I’d like to post a few updates regarding my chapbook On the River, Down Where They Found Willy Brown (order in print or Kindle) as it has been out in the world for about three months now. The response has been great so far. When we first put in the order to have these printed I was pretty sure that I’d end up with a box of chapbooks in my office closet for the next few decades. But, three months in, I’m ordering a second batch from the printers. Combine that with some healthy action early on with Kindle sales and it shows that there’s some public interest in this story, along with my ability to write it, I hope. I’ve been hard at work on some edits to the novel that On the River is excerpted from and am pretty pleased to have this as another bit of evidence as to why a publisher should get behind this project. All in due time, of course. After more than more than a half-decade working on this book and developing these characters and the narrative voice, it’s nice to think that there’s a little light at the end of the tunnel. Or yet more crushing defeat. We’ll see.

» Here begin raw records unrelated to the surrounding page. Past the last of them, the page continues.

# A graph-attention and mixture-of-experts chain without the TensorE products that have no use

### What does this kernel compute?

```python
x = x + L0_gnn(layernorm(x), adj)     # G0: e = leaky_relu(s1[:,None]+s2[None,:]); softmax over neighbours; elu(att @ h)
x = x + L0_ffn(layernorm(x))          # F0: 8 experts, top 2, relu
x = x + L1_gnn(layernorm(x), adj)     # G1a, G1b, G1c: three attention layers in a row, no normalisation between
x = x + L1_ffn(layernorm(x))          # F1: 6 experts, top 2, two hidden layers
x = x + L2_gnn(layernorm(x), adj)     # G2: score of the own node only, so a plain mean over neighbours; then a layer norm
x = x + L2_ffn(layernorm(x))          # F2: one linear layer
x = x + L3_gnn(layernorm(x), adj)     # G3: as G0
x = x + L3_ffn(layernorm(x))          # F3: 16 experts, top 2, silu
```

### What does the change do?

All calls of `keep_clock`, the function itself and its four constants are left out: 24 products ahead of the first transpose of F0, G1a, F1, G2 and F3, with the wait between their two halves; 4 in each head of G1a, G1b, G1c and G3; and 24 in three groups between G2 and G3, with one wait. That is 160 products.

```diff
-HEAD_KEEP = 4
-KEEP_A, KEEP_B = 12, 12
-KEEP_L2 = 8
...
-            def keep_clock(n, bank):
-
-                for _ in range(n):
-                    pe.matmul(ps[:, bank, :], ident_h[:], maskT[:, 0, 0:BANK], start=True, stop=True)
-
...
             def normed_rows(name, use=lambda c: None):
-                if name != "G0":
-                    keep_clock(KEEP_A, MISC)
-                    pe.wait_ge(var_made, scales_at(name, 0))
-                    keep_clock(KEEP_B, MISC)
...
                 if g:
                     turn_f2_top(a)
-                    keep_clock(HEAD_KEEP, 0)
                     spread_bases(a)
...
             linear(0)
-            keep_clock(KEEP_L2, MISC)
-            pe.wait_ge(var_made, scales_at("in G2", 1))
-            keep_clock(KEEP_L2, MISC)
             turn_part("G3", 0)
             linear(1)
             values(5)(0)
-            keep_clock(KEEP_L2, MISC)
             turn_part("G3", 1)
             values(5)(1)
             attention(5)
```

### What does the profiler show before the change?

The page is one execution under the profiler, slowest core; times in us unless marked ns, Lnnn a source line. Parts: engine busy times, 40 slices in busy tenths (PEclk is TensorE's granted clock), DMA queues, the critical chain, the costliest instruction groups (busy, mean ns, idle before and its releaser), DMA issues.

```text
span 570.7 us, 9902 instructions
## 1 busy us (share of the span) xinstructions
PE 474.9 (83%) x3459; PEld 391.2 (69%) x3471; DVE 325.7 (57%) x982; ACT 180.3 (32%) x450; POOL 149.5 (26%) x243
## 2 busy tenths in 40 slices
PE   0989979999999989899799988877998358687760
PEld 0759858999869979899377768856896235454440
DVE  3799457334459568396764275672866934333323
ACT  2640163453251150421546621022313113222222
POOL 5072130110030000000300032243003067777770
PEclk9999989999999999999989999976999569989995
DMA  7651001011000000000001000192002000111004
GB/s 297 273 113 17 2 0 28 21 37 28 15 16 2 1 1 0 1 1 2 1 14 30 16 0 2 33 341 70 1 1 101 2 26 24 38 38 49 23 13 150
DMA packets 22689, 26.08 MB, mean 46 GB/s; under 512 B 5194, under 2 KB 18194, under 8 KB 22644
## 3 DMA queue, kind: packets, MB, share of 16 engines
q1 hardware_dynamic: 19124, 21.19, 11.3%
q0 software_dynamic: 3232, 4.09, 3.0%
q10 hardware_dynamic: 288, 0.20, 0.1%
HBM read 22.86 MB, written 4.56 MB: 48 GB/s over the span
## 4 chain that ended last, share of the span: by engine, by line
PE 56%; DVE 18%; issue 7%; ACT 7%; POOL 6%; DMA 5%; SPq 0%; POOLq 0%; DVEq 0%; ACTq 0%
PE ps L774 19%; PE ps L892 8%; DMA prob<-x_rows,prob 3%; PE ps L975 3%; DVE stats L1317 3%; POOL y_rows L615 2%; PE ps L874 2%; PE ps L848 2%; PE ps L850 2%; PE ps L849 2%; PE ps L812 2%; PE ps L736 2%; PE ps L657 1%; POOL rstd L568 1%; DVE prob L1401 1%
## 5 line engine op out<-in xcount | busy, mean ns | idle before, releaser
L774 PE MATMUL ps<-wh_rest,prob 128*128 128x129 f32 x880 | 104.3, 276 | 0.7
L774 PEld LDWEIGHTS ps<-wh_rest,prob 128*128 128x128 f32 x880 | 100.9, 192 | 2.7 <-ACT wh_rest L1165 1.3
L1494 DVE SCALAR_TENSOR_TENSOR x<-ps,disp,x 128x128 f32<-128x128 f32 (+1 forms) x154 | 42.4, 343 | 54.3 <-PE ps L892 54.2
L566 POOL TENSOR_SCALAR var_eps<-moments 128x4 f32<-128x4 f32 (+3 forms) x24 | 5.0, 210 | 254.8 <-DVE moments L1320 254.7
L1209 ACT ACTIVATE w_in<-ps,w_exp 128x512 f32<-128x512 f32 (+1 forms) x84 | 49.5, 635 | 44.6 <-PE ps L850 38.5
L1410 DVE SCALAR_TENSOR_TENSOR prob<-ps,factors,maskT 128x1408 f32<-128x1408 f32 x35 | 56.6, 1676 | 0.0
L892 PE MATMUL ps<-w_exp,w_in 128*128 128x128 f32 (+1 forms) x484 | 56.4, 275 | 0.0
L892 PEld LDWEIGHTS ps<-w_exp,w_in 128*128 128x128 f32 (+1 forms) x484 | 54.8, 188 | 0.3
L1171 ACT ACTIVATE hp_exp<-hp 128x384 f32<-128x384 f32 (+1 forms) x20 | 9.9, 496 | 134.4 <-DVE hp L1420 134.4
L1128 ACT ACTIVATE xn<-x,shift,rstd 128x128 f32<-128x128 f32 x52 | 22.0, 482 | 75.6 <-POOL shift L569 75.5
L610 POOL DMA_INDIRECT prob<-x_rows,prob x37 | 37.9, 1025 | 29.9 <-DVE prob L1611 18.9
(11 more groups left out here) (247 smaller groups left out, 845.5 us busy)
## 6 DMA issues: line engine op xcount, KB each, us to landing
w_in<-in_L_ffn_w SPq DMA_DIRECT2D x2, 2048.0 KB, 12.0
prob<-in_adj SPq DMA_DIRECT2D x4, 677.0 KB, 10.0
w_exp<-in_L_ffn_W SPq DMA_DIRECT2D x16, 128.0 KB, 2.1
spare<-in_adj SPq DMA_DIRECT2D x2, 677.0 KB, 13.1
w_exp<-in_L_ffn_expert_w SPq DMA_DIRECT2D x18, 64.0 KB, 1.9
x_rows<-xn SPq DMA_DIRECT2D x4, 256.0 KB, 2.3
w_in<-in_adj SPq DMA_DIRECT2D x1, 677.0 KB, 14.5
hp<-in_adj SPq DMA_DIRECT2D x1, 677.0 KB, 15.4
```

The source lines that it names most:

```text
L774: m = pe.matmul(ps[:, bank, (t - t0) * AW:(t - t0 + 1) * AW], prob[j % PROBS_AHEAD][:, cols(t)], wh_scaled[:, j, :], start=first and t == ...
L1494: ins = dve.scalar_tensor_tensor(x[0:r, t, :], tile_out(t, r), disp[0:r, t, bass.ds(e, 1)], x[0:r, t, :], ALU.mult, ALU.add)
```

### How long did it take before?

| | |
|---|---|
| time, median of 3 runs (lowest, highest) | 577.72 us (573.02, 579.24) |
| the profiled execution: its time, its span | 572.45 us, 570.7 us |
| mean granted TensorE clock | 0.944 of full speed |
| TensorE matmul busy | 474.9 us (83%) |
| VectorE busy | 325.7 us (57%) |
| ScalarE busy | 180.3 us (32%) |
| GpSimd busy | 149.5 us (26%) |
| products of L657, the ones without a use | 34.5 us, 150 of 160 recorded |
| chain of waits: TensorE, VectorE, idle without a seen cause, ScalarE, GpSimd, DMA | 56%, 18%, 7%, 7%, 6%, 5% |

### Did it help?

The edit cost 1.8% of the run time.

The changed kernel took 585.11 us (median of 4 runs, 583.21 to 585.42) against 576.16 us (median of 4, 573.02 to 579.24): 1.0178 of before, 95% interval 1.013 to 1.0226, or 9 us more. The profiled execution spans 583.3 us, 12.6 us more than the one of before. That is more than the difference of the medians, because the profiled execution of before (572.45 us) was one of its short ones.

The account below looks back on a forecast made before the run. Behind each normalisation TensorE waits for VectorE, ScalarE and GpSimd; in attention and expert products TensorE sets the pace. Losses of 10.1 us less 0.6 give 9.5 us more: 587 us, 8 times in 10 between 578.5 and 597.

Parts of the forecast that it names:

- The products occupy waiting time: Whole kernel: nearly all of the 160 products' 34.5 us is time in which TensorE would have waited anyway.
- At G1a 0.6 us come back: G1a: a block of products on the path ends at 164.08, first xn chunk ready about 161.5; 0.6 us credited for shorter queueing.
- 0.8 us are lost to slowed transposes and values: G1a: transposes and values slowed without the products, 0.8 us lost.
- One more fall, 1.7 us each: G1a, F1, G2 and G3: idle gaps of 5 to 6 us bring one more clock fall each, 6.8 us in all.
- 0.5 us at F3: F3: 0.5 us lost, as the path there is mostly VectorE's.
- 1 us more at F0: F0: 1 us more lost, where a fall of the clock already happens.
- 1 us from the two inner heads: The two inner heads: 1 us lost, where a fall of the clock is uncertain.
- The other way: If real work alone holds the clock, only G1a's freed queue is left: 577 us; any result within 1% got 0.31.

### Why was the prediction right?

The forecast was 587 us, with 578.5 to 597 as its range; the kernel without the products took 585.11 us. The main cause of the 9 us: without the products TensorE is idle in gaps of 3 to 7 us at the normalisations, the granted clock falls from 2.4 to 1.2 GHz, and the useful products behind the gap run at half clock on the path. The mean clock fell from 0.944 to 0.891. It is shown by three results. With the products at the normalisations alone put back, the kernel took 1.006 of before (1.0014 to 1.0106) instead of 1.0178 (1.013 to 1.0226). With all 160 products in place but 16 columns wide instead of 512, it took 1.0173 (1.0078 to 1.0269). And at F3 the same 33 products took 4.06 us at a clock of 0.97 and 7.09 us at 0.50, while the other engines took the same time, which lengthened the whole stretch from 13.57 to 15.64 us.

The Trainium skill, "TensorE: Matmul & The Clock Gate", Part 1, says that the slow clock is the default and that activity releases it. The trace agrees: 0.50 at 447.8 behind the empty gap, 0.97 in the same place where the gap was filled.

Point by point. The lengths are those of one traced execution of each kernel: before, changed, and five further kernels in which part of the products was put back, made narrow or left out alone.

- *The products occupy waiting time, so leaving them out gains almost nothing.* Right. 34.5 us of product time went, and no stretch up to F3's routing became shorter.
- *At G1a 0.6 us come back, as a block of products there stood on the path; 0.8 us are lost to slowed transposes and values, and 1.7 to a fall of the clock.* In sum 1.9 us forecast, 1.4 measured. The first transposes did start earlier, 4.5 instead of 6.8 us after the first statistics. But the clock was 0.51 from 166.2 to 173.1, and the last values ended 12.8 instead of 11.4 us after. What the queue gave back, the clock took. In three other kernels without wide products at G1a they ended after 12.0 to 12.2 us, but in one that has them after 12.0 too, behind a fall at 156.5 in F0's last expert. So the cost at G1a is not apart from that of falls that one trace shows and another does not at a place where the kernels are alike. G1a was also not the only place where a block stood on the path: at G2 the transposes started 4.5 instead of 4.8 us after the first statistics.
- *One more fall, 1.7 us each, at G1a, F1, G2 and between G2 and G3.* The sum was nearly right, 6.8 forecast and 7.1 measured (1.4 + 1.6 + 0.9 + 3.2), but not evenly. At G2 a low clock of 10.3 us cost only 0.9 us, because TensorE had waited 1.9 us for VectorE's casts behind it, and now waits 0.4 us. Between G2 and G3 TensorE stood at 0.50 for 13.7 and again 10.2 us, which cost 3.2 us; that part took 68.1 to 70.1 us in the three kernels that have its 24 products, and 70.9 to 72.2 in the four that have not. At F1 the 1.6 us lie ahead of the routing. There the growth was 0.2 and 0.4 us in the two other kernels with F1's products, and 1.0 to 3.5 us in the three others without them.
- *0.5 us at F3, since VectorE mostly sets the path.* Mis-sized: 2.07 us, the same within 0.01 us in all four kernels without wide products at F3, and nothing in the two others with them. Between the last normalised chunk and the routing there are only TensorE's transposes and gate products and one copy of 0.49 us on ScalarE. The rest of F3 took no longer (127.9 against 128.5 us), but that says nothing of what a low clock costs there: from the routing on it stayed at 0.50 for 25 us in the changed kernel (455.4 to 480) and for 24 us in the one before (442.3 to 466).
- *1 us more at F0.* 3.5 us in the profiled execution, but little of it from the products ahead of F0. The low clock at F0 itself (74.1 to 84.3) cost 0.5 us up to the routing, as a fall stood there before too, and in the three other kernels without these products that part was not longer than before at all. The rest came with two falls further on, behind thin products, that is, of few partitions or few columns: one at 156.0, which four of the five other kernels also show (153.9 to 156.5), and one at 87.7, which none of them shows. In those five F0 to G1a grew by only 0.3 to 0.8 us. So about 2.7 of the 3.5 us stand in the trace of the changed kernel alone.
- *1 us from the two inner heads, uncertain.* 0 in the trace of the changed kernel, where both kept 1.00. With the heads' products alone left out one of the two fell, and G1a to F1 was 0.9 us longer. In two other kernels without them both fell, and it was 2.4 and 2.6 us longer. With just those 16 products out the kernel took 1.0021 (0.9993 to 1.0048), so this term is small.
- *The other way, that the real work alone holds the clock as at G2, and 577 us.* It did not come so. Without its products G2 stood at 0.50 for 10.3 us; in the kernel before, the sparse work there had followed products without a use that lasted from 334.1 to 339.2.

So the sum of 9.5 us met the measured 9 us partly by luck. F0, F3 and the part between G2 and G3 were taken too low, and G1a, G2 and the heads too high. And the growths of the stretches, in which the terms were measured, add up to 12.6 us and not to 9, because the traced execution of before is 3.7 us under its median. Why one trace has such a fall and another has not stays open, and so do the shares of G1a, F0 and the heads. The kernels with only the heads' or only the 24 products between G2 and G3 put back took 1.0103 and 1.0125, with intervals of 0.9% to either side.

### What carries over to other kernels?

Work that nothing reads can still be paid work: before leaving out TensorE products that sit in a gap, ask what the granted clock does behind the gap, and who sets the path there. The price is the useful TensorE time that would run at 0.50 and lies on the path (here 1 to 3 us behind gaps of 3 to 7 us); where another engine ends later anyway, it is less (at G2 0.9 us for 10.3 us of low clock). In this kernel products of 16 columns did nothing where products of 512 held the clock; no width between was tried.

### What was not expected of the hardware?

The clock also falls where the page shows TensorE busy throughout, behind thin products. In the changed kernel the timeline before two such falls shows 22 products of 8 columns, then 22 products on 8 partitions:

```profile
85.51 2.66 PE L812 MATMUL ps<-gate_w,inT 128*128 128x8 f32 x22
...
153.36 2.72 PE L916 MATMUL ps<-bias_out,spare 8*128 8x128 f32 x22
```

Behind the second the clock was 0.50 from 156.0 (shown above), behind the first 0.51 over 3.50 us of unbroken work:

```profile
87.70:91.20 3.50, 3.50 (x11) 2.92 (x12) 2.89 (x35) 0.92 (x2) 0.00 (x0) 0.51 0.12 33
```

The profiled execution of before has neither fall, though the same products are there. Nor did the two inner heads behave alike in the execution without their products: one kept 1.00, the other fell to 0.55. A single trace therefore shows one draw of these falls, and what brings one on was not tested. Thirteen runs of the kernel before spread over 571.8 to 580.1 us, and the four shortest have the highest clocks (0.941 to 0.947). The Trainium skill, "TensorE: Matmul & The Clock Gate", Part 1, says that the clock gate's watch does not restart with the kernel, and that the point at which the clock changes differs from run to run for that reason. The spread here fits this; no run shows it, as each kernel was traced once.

Anyway, on to the new developments:

-First off, thanks to everybody who came out to Indigo Bridge Books in Lincoln last night. Presenting with Julie Iromuanya was a lot of fun, and the section she read from her novel Mr. and Mrs. Doctor was really, really good. This looks like yet another fascinating book among the many written by Nigerians and Nigerian-Americans the last few years.

Something my work shares with Julie’s is a playing around with perspective to show characters who are interested, but ultimately limited, in understanding what life is like for those around them. A couple questions came up in the Q&A session after the reading about this interesting strategy, what I see as exploring the limitations of the form we’re engaged in.

A fun night with a great conversation with Julie, moderator Jeff Moscaritolo, and the audience. Thanks so much to Jeff and Indigo Bridge for setting up the event, and to Julie for attracting an attentive, intelligent crowd.

-Check out this review of On the River by Sam Slaughter posted today on Small Press Book Review: “Tensions That Never Change.” My favorite part:

The distance created by the narrator is the most interesting part of this chapbook. At once, you are both part of the mob and hovering above them, taking it all in, watching the chaos that ensues, cringing at their choices and the injustice that takes place. You know that the narrator is one of the German immigrants—the prose is speckled with Deutsch—but you never know who it is. At best, you can guess that it’s one of Miihlstein’s lackeys, though a lackey with prescience unknown to his comrades. There is little emotional involvement on the part of the narrator. Very much as Lewis Nordan does in Wolfwhistle, Wheeler shows the thoughts of the mob in front of you and lets you decide what to make of it.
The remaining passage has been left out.